Tuesday, March 18, 2008

God Damn America




Thousands flee Mother Nature's wrath
Human suffering on a roughly Biblical scale
by the Rockall disaster management bureau and Chris Wildman

Thousands of demoralised and wretched people are today streaming from centres of civilisation worldwide amid fears that Planet Earth has another Biblical-scale disaster up its sleeve with which to further castigate humanity.

One family's tale is typical: their belongings packed into the back of a Renault Megane, the Hardings have decided to quit their Basingstoke home in favour of a small holiday cottage in Cornwall. Speaking at a service station on the westbound M3, Frank Harding explained: "I can't take any more, to be honest. First New Orleans, then Central America, then Pakistan. There's a limit to how much on-the-spot disaster coverage the average human can bear."

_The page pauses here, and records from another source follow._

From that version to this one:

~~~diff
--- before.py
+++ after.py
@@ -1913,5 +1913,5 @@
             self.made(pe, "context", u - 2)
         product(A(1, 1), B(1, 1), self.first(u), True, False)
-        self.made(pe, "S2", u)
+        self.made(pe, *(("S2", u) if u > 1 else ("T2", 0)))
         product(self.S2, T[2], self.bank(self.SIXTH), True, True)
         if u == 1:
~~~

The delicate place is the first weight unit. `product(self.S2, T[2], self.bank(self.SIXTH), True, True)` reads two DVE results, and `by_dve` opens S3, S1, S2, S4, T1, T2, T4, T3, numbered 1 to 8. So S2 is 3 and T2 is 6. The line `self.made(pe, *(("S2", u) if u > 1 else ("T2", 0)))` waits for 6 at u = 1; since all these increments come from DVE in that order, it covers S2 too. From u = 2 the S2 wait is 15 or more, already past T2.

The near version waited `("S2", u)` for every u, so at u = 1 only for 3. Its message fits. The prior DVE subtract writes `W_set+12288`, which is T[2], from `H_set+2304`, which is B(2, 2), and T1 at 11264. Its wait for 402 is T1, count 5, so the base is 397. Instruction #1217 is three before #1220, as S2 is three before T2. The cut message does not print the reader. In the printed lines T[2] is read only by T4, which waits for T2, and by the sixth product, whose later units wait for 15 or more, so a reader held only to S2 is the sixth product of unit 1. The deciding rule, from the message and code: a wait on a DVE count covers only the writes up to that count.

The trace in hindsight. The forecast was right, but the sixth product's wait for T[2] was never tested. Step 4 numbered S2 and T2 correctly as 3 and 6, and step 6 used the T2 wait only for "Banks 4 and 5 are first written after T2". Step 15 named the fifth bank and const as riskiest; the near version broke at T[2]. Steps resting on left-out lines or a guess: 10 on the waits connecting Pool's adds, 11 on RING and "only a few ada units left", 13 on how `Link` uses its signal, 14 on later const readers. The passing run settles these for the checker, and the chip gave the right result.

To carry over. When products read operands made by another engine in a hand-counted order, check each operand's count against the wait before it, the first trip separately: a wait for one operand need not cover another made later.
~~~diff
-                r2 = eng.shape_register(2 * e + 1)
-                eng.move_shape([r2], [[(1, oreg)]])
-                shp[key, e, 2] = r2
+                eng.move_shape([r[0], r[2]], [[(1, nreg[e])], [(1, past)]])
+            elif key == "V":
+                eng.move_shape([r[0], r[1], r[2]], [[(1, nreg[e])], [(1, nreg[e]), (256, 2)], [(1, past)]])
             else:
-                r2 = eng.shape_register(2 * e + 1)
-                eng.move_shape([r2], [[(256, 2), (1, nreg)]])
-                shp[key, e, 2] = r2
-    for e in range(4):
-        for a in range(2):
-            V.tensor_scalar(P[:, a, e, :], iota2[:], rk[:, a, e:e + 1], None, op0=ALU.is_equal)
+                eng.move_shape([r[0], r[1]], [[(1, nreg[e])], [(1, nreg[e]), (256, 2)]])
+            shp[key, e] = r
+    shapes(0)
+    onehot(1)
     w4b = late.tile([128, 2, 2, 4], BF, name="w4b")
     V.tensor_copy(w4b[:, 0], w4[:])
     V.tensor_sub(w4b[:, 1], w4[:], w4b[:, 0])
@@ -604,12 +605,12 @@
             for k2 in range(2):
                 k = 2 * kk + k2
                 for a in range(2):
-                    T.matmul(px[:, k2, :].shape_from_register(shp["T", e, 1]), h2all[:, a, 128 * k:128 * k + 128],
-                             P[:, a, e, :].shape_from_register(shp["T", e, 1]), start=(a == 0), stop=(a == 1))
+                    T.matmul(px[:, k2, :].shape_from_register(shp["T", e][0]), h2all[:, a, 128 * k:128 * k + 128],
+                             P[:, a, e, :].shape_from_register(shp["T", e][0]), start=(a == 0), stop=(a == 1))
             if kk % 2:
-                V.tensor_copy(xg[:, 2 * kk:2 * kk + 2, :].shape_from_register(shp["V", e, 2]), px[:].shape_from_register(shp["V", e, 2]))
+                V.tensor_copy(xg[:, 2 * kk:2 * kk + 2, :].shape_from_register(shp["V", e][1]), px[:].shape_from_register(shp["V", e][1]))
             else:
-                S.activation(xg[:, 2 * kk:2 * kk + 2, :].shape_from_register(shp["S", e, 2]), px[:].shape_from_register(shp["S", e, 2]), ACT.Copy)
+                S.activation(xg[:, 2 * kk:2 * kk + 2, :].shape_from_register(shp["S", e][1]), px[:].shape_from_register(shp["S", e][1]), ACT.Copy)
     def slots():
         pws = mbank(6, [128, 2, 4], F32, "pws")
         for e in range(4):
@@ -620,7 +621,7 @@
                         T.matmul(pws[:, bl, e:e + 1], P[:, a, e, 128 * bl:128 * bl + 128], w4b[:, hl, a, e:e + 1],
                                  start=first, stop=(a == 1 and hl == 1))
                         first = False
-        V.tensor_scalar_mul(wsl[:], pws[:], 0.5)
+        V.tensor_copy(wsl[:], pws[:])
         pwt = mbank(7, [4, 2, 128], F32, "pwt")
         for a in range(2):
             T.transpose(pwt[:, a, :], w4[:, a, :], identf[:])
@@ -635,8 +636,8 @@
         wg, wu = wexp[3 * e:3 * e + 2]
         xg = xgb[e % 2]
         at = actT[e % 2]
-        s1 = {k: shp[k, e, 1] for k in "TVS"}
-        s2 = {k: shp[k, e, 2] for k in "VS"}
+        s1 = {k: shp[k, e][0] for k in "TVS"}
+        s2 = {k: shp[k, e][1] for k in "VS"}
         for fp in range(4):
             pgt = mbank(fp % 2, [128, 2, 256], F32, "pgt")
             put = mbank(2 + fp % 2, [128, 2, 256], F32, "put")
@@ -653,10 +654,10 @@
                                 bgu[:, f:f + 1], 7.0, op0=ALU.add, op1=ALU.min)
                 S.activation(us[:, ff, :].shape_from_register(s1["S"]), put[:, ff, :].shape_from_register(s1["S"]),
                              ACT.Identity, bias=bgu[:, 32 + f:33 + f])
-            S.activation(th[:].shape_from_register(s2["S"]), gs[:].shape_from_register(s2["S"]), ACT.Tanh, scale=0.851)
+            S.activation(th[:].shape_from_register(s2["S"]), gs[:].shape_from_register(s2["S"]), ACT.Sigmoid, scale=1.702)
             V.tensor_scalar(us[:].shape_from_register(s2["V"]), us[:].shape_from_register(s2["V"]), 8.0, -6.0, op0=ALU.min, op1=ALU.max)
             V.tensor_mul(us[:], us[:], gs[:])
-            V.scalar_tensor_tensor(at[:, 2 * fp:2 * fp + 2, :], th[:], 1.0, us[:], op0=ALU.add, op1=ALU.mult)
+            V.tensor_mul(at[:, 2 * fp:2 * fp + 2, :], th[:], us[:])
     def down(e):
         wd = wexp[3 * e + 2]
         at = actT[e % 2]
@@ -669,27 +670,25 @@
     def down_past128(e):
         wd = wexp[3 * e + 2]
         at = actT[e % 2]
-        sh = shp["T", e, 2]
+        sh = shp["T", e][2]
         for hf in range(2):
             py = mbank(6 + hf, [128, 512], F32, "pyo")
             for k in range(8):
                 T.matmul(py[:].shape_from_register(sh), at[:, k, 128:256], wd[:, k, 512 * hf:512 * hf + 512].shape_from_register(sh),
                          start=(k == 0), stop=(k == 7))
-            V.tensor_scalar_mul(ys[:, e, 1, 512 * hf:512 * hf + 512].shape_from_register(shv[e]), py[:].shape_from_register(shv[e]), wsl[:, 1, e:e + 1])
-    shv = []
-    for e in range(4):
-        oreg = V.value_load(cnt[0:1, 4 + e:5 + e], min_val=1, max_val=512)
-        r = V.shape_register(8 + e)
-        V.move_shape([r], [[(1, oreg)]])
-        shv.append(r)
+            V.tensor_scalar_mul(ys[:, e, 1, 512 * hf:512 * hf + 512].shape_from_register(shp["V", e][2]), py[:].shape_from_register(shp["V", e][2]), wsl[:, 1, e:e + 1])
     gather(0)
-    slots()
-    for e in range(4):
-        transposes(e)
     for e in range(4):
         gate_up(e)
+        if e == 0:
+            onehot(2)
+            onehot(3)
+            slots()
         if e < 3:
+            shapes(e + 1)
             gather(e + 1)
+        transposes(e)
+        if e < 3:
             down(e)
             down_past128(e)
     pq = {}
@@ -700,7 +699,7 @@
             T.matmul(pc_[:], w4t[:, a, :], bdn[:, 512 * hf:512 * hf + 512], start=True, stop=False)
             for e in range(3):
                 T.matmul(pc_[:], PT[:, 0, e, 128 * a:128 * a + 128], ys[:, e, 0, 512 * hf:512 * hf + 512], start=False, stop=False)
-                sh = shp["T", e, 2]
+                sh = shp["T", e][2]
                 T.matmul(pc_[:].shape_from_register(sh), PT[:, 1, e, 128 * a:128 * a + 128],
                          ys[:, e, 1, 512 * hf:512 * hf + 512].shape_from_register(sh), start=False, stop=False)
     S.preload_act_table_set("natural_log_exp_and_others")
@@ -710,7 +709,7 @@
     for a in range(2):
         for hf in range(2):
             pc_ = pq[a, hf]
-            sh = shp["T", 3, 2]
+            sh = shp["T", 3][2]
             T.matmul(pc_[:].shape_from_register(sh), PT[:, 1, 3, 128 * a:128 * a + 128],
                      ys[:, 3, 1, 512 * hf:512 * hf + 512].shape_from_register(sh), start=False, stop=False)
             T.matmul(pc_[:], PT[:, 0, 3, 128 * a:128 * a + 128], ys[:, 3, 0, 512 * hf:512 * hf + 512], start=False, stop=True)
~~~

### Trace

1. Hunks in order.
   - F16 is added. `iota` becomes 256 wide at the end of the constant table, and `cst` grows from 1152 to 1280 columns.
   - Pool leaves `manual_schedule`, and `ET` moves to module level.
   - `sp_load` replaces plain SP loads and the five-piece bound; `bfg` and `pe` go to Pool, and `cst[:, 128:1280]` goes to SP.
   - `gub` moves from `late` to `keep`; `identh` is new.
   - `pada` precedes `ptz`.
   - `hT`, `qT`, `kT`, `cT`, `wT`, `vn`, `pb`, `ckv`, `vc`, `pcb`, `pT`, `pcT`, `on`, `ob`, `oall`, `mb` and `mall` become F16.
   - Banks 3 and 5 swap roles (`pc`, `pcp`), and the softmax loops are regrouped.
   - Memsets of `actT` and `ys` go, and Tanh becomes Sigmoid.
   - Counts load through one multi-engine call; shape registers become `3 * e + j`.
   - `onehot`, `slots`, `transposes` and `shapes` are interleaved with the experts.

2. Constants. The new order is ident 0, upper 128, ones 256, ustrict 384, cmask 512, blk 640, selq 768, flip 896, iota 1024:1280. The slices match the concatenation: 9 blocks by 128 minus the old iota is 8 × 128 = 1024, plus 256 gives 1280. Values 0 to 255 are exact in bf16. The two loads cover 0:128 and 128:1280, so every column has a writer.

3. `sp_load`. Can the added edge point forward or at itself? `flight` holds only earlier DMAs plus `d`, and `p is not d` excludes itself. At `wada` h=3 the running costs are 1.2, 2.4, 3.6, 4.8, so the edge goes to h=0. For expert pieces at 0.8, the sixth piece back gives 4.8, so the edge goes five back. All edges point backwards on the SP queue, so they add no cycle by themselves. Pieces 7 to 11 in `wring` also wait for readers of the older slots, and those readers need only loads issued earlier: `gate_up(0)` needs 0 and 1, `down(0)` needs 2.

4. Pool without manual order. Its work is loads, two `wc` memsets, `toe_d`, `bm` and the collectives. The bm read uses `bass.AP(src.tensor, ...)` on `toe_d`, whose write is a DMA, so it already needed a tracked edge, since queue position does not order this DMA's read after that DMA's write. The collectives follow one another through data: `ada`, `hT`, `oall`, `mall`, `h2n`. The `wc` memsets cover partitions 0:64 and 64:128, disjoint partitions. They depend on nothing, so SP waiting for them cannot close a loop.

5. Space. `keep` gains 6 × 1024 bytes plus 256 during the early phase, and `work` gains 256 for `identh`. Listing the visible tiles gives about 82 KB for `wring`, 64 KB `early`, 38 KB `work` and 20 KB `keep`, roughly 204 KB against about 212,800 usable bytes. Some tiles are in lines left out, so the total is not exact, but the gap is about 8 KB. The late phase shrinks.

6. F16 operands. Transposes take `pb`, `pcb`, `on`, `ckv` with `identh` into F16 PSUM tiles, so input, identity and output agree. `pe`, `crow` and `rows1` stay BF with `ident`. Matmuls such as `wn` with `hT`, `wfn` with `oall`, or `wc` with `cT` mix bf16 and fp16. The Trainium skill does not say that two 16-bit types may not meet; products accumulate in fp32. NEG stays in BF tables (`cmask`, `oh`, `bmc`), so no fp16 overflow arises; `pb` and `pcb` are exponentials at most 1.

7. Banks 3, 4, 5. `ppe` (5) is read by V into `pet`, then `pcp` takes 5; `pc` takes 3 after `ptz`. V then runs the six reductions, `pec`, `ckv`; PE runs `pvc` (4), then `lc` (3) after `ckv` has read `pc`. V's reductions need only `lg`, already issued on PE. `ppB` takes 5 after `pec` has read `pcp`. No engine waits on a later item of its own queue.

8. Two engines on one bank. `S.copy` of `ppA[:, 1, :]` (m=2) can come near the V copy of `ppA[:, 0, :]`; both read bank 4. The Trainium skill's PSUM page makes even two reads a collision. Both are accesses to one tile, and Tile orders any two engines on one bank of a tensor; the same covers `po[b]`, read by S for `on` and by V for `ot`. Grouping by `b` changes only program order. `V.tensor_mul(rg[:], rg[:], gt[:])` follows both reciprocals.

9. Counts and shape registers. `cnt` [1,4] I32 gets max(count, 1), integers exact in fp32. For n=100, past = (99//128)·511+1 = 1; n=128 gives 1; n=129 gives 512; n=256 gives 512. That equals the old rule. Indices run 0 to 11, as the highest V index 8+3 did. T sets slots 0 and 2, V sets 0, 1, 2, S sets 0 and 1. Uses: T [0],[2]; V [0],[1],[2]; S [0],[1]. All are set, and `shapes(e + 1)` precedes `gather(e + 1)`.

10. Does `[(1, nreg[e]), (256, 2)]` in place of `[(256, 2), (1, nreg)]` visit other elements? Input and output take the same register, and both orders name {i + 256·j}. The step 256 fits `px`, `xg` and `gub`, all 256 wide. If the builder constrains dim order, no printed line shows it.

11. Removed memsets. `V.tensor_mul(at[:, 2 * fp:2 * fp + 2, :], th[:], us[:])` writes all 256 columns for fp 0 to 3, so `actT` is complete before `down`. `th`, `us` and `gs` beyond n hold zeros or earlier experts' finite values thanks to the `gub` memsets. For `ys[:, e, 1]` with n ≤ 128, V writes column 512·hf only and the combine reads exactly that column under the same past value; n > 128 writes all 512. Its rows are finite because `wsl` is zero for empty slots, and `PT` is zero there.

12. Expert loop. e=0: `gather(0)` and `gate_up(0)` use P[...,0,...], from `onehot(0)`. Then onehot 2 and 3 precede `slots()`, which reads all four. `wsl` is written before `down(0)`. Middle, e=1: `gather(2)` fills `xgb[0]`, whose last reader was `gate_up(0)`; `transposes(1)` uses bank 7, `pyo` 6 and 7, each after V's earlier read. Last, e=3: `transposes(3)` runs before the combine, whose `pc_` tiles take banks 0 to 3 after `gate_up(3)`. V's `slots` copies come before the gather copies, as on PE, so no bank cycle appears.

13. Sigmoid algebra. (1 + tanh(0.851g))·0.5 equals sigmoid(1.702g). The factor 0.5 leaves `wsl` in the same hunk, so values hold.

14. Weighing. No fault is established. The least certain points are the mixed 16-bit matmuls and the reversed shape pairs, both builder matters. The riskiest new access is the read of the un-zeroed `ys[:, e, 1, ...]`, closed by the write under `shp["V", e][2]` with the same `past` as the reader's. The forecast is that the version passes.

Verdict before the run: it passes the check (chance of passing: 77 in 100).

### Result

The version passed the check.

Harding's wife Tania, an attractive 43-year-old brunette, sobbed: "We got to get away from here before a typhoon hits Malaysia and thirty thousand schoolchildren are buried in a catastrophic mudslide...." At this point she broke down completely as a news crew arrived with a satellite uplink to catch her suffering for a live TV audience of millions.

"Human suffering on an unimaginable scale..." began the news correspondent as the Hardings attempted to make good their escape.

On distant Rockall, meanwhile, the Fighting Dog and Pikey was packed to the gunwales last night with locals attempting to grab five minutes' respite from the relentless media onslaught of tragedy and despair.

"Don't mention the word 'Guatemala' for God's sake," whispered landlord Vince as he poured us a couple of pints of Olde Wifebeater. "Some bloke got his head kicked in in the bogs yesterday just because his name was Stan. People are at breaking point."

When quizzed as to a suitable subject of conversation, Vince offered: "The local paper ran a nice piece last Tuesday about a cat stuck up a tree. The fire brigade rescued it and delivered the poor thing safe and sound to its octogenarian war hero owner. It fair brings a tear to your eye, it really does."

In related news, the US was stung last week by accusations that their initial pledge of $100k to earthquake-ravaged Pakistan was somewhat less than generous given that country's $1m pledge to Katrina disaster relief, Chris Wildman reports. Accordingly, the US administration has rethought its offer and has upped its charitable donation to $10bn.

Vice-President Lon Cheney explained how the new figure had been reached: "It's really quite simple. We worked on the principle that since Pakistan is our next target in the War On Terror™ we will be saving about $20bn by not having to flatten the sh*it out of the place in an impressive Shock'n'Awe® depleted uranium display. Let's face it — there's fuc*k all left to bomb."